Friday, May 14, 2010

Welcome To MA. Common Sense Ends at the Border.

Mom rips ‘slap in the face’
A New Hampshire mom and her 15-year-old son were stunned to learn a Haverhill man - charged with raping the boy and held without bail on one judge’s dangerousness order - was sprung on $100 bond and a house-arrest order by another judge.

“It is a slap in the face that some judge who didn’t even speak to me or my son let (the defendant) walk for $100 cash,” said the mother, who the Herald is not identifying. She learned of the release yesterday. “My son is broken now, but he’s out for 100 bucks.”

$100 for statutory rape. This man lured a young boy into his home, gave him cigarettes and money in exchange for sexual favors, and is out on bail for a little more than it costs to fill up the tank of a pick-up truck. Contrast this with the story of Gregory Girard, who was held without bail for nearly three months because he was too dangerous to let back into society at any cost - because he bought a few items at a gun show and might have fired a few .22LR rounds in his attic. He was then released, with the charges continued without a finding - basically, if Girard doesn't get arrested in the next four years, it's like it never happened...

Molest a young boy? Out on bail for $100. Buy a piece of metal at a gun show? Held without bail for three months. That's how the state of Massachusetts classifies criminals. If you actually cause physical and emotional harm to a child, you get a light slap on the wrist and are free to go. If you dare to question the state's monopoly on force, you get the full weight of the criminal "justice" system brought down upon you, ruining your good name, destroying your ability to provide for your family, and holding you basically indefinitely while the state scrambles to think up some bullshit charge.

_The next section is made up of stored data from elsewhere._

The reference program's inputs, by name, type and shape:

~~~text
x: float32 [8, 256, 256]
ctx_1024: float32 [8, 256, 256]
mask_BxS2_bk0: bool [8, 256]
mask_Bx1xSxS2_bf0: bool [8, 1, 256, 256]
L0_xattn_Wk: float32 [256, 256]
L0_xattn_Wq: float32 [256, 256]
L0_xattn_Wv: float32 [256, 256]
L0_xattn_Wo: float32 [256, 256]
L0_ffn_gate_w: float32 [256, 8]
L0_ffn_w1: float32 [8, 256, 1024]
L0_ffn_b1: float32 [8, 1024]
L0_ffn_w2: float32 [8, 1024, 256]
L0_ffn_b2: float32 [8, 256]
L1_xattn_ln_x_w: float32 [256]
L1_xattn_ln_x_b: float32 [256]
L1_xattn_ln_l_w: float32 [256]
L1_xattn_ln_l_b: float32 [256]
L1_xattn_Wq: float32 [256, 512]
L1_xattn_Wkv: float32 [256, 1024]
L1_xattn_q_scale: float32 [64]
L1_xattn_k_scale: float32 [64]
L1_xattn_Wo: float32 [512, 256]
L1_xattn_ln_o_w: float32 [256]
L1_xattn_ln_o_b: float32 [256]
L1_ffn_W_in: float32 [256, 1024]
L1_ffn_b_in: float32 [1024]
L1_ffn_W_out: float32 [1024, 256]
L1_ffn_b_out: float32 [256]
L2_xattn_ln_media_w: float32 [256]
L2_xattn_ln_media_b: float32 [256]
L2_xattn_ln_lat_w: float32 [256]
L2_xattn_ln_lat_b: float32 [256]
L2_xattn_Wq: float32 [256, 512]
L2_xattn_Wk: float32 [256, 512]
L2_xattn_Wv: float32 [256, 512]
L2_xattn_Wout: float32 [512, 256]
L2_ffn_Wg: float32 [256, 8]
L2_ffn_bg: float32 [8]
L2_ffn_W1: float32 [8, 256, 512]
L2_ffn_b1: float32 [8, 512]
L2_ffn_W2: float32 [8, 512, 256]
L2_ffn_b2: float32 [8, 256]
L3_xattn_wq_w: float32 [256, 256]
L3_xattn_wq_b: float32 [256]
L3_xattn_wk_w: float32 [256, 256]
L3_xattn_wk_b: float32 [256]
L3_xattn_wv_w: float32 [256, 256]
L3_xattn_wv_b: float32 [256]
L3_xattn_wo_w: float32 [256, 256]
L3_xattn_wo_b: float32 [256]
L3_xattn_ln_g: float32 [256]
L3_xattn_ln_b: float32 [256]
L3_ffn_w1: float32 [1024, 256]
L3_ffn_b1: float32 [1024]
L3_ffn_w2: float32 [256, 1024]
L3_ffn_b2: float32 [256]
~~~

MA: The birthplace, and graveyard, of liberty indeed.

That is all.

2 comments:

Borepatch said...

If you actually cause physical and emotional harm to a child, you get a light slap on the wrist and are free to go. If you dare to question the state's monopoly on force, you get the full weight of the criminal "justice" system brought down upon you

Of course. A child rapist is no threat to the government. People who question the State are.

Anonymous said...

100 years ago, that judge would've have been tarred, feathered, and run out of town on a rail, while the animal (I refuse to acknowledge him as human) would have been put up against a wall and shot... if he was lucky.

Doesn't it feel great to know we're all civilized now? Personally, I think I was born in the wrong century.

-Borepatch:
"A child rapist is no threat to the government. People who question the State are."

You are sadly correct, my friend. Only it should be expanded to "people who question the State and have the means to oppose it are a threat."